» GIVEN INFORMATION:
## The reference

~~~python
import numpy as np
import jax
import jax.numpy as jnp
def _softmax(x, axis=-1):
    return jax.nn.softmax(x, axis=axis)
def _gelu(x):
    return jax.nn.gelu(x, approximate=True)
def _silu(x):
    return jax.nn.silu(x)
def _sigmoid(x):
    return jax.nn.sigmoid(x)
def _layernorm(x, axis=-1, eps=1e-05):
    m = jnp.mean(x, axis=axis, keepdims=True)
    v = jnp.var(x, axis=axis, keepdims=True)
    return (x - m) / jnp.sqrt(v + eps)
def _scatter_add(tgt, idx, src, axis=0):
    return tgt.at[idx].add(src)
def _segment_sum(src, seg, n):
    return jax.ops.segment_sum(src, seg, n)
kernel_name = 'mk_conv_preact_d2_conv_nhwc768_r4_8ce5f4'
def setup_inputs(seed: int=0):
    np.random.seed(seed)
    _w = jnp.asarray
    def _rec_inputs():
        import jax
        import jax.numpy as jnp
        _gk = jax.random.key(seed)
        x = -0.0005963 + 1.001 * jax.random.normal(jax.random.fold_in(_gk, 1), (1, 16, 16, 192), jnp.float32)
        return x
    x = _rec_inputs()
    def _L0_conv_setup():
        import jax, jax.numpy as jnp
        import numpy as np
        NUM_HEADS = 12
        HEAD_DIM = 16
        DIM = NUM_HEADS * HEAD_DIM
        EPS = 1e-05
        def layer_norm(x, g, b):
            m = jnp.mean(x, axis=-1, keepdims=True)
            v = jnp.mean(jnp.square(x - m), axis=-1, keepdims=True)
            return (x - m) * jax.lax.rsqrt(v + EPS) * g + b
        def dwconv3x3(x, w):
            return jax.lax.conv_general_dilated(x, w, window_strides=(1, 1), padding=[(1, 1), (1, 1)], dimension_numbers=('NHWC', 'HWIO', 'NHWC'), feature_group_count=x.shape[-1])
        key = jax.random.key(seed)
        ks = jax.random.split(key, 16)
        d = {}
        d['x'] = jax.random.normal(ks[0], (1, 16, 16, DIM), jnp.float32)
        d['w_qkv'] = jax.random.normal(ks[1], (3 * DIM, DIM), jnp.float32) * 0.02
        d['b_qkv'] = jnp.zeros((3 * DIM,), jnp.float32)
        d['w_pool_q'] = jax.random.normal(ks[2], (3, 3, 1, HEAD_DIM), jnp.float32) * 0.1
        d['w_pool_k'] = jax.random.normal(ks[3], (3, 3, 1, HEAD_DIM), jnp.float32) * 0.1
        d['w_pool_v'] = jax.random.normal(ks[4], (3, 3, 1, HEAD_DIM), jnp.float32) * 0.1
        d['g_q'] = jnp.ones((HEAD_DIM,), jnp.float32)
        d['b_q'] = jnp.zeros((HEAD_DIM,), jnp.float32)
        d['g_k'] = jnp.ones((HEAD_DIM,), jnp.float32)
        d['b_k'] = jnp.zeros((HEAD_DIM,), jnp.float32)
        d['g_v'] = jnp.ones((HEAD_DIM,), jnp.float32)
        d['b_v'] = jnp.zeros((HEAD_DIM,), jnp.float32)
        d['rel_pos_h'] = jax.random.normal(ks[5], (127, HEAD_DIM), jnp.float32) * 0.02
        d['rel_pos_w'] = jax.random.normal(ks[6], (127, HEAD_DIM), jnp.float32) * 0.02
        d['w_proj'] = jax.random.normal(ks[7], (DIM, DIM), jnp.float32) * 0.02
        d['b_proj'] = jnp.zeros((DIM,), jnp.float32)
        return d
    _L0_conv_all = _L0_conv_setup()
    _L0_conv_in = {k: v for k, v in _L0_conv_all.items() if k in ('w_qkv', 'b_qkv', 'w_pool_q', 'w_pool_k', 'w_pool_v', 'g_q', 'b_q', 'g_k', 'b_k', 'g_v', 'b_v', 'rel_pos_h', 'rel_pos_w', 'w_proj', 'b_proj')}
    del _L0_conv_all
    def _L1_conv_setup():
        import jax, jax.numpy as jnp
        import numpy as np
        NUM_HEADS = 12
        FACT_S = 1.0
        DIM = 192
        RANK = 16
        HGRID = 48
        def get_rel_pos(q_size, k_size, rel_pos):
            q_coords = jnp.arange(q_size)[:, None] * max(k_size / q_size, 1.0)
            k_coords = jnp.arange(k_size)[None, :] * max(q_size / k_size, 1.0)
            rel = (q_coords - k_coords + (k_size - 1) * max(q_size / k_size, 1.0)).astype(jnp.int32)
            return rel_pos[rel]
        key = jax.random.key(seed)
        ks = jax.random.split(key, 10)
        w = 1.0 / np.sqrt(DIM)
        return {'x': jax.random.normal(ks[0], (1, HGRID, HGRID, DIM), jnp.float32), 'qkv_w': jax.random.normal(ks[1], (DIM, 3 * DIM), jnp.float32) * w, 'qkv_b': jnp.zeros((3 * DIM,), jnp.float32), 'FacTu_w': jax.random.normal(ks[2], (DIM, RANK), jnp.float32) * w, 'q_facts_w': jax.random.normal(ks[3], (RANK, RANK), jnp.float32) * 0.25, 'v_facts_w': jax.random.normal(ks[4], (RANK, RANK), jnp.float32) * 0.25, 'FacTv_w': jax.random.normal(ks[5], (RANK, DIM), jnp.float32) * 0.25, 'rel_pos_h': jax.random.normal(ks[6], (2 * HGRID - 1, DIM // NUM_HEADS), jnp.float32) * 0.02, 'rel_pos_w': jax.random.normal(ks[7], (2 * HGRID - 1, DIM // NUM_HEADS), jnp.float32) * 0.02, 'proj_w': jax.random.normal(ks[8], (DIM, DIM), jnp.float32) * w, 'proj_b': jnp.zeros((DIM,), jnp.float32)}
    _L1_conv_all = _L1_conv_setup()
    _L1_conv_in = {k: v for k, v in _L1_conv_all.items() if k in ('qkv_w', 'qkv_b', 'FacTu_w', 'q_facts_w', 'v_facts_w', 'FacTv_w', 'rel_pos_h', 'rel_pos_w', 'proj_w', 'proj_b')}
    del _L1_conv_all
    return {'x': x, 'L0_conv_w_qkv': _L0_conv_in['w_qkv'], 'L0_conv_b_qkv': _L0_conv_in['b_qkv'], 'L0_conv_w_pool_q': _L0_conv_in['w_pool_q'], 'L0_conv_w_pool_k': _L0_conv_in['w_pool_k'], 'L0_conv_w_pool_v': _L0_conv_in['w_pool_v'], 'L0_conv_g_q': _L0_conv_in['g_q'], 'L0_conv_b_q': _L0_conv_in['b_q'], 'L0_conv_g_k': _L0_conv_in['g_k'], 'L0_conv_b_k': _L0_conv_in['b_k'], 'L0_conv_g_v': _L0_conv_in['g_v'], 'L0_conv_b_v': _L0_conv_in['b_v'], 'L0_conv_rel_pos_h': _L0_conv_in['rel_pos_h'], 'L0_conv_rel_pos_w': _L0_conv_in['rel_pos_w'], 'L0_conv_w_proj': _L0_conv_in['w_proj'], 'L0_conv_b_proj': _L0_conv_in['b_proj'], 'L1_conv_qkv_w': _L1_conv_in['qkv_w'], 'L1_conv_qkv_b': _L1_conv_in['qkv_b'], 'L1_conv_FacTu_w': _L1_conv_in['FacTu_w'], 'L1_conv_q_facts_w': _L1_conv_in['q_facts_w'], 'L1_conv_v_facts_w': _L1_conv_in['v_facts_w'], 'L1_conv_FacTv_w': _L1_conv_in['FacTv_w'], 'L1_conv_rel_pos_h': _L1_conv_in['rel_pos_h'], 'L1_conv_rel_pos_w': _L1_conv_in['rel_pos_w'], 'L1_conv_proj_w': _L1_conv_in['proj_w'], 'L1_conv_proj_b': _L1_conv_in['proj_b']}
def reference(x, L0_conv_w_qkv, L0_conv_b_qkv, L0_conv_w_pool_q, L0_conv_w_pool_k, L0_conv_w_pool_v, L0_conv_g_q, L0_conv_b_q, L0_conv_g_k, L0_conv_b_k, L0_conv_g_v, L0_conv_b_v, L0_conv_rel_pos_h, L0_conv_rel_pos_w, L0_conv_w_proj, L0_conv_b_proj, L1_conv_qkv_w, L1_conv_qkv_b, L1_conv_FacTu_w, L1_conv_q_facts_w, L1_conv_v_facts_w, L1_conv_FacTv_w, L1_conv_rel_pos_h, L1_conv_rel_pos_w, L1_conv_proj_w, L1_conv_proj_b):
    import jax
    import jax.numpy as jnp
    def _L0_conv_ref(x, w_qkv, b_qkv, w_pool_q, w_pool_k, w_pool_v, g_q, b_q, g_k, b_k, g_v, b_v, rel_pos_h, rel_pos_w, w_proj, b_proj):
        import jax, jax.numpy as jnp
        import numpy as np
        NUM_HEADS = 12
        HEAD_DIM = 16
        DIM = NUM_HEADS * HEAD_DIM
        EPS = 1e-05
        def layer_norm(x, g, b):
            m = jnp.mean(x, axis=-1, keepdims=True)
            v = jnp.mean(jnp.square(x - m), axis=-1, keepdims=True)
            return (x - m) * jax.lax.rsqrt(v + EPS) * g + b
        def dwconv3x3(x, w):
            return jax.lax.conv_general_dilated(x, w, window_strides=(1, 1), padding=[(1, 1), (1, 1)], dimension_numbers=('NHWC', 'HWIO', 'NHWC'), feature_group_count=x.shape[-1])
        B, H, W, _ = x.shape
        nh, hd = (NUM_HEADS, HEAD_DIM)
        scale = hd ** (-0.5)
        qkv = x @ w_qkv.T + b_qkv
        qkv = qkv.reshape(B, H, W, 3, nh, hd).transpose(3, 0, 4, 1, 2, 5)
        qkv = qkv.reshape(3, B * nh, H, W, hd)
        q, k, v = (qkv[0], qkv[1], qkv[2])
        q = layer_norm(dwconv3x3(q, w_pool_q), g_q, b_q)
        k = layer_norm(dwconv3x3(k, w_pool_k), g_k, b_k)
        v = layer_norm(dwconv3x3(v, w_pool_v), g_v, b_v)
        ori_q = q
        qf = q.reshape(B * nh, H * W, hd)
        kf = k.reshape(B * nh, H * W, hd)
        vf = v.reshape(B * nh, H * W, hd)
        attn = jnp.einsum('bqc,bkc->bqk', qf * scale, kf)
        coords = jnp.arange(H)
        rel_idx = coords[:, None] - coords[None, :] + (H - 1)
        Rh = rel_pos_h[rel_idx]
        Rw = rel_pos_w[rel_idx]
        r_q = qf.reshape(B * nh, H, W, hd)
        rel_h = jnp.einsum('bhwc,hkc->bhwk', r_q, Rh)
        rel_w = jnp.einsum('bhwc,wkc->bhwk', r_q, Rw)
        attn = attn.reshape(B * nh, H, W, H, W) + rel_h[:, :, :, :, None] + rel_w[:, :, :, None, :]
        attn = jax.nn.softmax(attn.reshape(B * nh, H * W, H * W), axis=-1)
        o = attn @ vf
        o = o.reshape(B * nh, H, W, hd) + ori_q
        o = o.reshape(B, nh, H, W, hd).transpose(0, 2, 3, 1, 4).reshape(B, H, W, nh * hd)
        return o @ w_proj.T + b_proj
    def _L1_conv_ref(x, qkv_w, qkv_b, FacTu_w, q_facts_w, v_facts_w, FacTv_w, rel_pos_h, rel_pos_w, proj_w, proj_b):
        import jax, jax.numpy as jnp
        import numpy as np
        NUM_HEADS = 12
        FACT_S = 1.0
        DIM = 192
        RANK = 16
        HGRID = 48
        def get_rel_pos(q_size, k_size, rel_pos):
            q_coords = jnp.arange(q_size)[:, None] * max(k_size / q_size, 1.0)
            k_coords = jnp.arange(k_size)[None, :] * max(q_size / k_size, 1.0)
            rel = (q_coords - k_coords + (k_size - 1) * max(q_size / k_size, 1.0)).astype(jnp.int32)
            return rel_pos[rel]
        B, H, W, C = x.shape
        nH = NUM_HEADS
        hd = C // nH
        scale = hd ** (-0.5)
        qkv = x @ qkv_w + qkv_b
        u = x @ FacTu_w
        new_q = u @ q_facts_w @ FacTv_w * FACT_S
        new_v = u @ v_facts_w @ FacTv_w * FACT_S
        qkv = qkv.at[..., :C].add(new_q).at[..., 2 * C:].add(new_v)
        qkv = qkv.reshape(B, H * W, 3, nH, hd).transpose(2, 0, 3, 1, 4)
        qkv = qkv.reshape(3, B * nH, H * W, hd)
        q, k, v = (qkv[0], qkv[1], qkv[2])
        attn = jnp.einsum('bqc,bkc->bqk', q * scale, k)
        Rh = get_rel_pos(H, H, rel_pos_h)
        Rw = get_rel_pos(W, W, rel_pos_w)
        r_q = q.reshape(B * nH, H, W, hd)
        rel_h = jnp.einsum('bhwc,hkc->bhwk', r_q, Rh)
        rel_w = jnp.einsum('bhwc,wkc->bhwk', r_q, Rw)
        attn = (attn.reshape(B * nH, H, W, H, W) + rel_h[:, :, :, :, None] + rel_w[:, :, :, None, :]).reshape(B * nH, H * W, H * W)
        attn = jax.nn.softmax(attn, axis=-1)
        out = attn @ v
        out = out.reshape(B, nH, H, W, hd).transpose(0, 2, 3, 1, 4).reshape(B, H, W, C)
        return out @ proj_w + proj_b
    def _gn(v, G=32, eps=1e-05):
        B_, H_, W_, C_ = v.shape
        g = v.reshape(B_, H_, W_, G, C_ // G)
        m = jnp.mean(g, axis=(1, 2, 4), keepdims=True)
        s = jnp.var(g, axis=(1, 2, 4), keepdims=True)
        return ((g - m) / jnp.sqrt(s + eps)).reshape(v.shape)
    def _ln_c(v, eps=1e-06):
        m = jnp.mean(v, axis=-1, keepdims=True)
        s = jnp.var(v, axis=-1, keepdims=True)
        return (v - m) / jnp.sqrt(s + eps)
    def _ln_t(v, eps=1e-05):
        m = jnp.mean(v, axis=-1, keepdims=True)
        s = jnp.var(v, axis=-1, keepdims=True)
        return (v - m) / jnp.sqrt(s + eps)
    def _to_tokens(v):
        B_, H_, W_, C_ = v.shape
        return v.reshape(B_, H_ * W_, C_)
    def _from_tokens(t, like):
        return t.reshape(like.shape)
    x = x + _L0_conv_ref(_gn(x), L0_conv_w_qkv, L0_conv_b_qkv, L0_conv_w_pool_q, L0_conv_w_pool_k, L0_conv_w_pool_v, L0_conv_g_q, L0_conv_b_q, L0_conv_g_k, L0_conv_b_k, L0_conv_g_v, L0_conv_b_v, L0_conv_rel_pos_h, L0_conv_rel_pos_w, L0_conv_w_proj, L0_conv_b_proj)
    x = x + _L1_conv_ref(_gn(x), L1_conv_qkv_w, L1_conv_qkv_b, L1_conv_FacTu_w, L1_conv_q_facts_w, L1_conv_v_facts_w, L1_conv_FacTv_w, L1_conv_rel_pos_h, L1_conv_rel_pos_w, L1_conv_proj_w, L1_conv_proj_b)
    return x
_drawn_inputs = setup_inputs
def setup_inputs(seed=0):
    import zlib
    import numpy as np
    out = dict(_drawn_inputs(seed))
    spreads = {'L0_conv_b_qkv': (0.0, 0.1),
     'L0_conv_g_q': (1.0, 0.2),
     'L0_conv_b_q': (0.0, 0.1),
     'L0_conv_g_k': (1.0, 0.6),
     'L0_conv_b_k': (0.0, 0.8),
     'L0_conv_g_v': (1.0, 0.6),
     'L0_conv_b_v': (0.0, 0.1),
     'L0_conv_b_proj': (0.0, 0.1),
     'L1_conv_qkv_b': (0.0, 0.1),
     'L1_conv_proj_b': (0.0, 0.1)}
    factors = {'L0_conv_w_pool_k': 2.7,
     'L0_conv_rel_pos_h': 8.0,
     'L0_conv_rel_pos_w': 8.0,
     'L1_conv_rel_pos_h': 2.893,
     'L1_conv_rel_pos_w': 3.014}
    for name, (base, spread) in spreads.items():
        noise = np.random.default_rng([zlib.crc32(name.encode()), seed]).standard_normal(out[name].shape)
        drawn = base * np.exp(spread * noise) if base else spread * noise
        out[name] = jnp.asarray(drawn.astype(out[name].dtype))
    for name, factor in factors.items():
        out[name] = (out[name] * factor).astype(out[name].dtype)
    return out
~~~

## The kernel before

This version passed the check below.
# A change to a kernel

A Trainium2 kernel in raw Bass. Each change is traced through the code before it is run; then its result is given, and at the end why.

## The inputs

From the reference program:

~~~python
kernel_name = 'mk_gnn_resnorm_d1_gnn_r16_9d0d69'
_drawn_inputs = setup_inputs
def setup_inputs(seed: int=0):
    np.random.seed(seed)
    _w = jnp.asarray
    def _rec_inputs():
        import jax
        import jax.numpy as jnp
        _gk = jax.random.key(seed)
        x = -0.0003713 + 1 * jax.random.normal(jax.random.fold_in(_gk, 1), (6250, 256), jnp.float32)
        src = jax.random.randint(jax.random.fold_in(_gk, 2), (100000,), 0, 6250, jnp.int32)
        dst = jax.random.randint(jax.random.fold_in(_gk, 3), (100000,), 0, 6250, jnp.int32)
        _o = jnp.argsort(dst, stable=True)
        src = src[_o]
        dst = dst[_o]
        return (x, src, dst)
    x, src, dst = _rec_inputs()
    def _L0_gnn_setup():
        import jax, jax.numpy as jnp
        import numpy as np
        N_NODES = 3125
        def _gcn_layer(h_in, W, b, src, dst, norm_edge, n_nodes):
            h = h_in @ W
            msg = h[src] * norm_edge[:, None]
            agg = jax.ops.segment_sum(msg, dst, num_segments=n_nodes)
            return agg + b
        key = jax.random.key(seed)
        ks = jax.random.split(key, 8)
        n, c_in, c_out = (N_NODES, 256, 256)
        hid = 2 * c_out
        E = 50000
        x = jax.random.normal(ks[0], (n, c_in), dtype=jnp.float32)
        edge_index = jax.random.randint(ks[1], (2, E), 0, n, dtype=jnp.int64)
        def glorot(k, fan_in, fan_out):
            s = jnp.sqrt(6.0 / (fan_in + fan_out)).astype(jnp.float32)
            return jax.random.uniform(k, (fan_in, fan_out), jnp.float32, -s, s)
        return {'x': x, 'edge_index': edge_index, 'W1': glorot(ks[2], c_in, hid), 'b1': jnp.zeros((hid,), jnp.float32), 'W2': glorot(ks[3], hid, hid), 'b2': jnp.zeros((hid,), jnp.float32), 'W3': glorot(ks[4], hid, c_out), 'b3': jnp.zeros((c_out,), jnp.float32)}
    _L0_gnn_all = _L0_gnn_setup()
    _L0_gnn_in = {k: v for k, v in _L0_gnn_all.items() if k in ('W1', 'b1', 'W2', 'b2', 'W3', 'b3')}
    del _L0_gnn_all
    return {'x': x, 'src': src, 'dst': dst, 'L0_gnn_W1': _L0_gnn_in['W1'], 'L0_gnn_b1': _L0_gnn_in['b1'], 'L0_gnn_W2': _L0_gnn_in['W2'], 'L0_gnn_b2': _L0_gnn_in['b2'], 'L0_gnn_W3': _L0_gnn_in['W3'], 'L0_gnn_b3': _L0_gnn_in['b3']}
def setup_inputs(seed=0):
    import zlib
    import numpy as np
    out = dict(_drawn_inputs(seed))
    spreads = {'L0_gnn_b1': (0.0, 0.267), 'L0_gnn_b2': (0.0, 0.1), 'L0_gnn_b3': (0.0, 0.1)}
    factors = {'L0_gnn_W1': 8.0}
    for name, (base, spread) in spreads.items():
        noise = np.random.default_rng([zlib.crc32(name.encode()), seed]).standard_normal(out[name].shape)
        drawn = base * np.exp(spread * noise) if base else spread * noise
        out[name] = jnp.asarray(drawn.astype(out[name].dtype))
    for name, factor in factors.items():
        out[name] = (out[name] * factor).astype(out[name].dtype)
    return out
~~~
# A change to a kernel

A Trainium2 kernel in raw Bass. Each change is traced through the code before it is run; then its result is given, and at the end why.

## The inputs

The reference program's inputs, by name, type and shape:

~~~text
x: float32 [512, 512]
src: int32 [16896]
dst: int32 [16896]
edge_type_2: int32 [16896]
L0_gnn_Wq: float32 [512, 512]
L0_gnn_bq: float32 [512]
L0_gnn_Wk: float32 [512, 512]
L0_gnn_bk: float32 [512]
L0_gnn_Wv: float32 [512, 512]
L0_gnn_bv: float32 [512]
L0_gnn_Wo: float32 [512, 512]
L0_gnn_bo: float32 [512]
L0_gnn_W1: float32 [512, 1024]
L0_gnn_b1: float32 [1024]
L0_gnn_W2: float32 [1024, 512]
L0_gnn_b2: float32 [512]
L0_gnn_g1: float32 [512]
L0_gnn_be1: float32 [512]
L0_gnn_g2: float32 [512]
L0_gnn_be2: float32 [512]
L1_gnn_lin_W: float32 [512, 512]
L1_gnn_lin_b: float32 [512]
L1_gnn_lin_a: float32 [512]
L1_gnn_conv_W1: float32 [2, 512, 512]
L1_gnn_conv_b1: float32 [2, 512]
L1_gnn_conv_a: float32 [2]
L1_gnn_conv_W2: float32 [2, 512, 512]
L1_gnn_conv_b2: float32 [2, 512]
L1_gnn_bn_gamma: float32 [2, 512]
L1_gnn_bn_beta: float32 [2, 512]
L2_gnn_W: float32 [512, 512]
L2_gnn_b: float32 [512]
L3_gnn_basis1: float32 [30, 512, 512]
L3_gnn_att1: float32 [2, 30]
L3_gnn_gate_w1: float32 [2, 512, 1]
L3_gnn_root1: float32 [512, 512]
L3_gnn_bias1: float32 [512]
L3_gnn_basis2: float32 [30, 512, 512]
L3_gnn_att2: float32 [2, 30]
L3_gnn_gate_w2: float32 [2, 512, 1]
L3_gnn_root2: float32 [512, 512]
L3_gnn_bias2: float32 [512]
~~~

» PROBLEM:
The task calls for all lines in the entries that hold "like".

» PROBLEM SOLUTION:
    def _from_tokens(t, like):
        return t.reshape(like.shape)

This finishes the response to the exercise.